Pandas version checks

  • [X] I have checked that this issue has not already been reported.

  • [X] I have confirmed this issue exists on the latest version of pandas.

  • [ ] I have confirmed this issue exists on the main branch of pandas.

Reproducible Example

import pandas as pd

df = pd.DataFrame(["hello world"] * int(5e6))
df.mean()

It concatenates million strings, which is basically to slow. But then it fails, because result string is not numerical. Maybe it would be right to check if it is numerical first?

Installed Versions

INSTALLED VERSIONS ------------------ commit : 0f437949513225922d851e9581723d82120684a6 python : 3.8.17.final.0 python-bits : 64 OS : Darwin OS-release : 22.5.0 Version : Darwin Kernel Version 22.5.0: Thu Jun 8 22:22:22 PDT 2023; root:xnu-8796.121.3~7/RELEASE_X86_64 machine : x86_64 processor : i386 byteorder : little LC_ALL : None LANG : None LOCALE : None.UTF-8 pandas : 2.0.3 numpy : 1.24.4 pytz : 2023.3 dateutil : 2.8.2 setuptools : 56.0.0 pip : 23.0.1 Cython : None pytest : None hypothesis : None sphinx : None blosc : None feather : None xlsxwriter : None lxml.etree : None html5lib : None pymysql : None psycopg2 : 2.9.7 jinja2 : 3.0.3 IPython : 8.12.2 pandas_datareader: None bs4 : 4.12.2 bottleneck : None brotli : None fastparquet : None fsspec : None gcsfs : None matplotlib : None numba : None numexpr : None odfpy : None openpyxl : None pandas_gbq : None pyarrow : 12.0.1 pyreadstat : None pyxlsb : None s3fs : None scipy : 1.10.1 snappy : None sqlalchemy : 2.0.20 tables : None tabulate : 0.9.0 xarray : None xlrd : None zstandard : None tzdata : 2023.3 qtpy : None pyqt5 : None

Prior Performance

No response

Comment From: lithomas1

Your DF is object dtype because of the strings. I think a check might be moderately expensive in the case you have object dtype of e.g. numbers (since you would need to iterate over every element to check if its numeric)

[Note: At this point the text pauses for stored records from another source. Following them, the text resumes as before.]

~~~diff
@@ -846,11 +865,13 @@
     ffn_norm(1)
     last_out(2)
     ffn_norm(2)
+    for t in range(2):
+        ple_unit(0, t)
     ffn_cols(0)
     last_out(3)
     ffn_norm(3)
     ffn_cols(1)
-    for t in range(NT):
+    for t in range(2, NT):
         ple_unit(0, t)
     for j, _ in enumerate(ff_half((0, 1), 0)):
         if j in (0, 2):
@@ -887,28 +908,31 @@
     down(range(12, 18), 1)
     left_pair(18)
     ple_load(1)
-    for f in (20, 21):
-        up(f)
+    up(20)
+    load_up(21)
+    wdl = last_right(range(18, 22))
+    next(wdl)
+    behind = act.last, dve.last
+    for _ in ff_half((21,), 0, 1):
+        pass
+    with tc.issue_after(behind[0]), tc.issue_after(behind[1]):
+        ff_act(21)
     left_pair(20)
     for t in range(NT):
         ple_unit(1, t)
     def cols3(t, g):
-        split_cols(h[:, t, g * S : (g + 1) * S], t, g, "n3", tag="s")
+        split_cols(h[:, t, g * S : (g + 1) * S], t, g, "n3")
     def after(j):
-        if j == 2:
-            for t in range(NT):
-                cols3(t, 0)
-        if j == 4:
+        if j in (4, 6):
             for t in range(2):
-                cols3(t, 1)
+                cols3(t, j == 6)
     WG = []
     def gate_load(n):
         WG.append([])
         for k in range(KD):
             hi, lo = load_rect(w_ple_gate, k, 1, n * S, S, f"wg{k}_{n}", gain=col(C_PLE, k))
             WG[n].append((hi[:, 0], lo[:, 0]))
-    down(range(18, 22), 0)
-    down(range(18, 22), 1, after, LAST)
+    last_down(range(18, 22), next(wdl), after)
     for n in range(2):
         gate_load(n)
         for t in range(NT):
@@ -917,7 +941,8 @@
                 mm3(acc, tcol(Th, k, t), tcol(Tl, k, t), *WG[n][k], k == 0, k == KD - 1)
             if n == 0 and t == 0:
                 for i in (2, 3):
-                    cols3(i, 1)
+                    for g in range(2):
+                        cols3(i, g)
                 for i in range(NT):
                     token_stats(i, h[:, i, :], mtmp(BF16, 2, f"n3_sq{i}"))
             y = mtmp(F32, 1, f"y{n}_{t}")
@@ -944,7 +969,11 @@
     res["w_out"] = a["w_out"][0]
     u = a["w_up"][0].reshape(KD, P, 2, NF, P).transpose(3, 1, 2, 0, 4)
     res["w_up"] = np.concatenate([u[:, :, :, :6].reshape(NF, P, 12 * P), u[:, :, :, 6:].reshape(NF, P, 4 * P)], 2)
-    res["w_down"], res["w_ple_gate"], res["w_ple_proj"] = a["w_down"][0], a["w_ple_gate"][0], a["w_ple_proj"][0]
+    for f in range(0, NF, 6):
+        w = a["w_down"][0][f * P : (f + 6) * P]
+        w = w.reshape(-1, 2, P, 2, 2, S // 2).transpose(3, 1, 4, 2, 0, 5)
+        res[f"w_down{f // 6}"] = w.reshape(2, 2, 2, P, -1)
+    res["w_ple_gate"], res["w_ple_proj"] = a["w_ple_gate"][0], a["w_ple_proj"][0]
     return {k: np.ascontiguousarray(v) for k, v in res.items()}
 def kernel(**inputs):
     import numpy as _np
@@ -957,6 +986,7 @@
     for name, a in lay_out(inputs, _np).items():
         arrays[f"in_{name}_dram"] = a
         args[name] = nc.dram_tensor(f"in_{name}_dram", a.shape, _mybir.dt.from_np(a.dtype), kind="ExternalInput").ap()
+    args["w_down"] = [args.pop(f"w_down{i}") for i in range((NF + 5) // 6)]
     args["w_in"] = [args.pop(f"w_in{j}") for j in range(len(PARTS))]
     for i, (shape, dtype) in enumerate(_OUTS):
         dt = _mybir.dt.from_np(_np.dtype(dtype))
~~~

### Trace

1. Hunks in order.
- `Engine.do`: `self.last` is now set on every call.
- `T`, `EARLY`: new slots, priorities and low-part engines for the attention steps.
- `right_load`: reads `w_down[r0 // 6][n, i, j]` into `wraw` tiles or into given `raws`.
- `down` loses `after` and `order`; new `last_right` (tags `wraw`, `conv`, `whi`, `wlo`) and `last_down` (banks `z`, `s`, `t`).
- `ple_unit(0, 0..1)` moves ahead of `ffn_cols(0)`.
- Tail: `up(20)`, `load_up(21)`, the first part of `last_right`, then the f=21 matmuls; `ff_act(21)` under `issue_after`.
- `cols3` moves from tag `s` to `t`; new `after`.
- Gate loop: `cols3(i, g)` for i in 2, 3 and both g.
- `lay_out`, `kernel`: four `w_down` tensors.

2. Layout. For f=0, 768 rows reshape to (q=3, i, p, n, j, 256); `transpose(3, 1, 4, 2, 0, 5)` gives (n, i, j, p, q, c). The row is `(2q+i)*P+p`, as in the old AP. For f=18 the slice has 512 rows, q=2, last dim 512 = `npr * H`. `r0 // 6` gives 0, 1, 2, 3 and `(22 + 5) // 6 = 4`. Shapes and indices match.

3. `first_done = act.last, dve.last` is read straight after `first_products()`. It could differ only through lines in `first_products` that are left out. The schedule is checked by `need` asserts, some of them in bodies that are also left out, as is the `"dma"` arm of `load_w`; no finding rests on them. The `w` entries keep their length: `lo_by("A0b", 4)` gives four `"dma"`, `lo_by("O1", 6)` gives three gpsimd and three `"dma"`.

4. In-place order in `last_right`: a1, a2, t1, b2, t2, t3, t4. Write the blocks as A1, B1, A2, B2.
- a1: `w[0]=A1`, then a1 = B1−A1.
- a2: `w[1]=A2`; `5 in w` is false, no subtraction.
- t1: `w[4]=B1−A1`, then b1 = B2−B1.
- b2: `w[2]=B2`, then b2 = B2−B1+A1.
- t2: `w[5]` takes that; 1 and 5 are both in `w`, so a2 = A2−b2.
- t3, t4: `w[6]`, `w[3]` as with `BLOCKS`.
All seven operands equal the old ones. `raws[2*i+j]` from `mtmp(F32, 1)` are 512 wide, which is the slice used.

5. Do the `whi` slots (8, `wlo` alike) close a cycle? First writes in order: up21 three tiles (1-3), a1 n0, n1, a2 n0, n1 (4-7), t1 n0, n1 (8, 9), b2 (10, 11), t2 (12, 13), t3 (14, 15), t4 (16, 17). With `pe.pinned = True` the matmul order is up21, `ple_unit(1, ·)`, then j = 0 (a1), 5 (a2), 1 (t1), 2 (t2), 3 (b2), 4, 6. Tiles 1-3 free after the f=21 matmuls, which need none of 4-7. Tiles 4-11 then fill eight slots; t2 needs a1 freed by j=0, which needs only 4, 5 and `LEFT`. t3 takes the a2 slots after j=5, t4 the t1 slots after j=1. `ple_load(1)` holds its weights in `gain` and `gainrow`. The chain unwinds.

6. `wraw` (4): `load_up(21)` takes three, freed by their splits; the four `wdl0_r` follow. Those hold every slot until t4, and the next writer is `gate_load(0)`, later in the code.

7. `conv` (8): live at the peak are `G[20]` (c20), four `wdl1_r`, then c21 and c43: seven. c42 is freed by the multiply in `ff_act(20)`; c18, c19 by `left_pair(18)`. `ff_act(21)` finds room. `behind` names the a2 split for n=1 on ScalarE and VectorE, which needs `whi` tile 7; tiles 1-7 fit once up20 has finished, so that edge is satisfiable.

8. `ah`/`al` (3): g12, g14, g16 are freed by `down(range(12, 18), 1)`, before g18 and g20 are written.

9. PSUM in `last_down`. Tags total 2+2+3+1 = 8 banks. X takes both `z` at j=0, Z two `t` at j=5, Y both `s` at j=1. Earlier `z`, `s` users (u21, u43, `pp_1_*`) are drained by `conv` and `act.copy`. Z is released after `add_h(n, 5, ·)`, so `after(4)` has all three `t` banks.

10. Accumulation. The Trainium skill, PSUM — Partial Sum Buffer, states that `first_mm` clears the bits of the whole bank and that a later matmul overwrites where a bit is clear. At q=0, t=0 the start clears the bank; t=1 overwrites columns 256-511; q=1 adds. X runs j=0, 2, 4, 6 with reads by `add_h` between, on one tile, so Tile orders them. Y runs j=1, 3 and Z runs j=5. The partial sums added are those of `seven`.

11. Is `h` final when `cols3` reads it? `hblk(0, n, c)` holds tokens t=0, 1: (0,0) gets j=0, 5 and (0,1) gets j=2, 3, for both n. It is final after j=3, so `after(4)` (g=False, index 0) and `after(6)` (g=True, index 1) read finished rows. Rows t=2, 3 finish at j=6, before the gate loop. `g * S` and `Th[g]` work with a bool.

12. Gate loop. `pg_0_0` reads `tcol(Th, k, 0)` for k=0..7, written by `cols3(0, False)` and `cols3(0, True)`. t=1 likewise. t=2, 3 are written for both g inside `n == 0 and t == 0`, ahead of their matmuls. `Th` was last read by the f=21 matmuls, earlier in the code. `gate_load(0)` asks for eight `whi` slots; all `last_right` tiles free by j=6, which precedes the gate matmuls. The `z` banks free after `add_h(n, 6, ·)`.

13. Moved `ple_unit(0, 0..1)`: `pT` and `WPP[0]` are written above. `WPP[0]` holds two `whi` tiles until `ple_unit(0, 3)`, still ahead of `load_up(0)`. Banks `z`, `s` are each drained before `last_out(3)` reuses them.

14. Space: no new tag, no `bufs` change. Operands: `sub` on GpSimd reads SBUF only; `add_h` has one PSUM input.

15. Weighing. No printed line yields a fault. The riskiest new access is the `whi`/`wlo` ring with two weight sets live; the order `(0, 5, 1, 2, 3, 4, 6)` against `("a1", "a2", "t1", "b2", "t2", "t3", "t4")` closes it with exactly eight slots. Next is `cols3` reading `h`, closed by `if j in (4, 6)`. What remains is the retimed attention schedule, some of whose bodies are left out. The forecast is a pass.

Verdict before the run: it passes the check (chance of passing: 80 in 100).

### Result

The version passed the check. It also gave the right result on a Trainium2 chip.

Also, note that the default value of numeric_only is False for mean. You might want to pass in numeric_only=True if you want to exclude the strings.

Comment From: Tialo

I am not sure that numeric_only will work that way. Just checked

import pandas as pd

df = pd.DataFrame(["asd", 1, 4])
mean = df.mean(numeric_only=True)

this code gives mean = Series([], dtype: float64) It skips not values, but columns.

So if it does not check each value, maybe it will be not expensive to just check dtype of a column?

Comment From: lithomas1

Your DF is of object dtype though.

Anything can be in an object dtype ndarray which is why you can't just check onlythe dtype here.

Comment From: Tialo

Oh, I see. Well if there is a way to check if columns has string, that would be great to know before, trying to concatenate millions of them.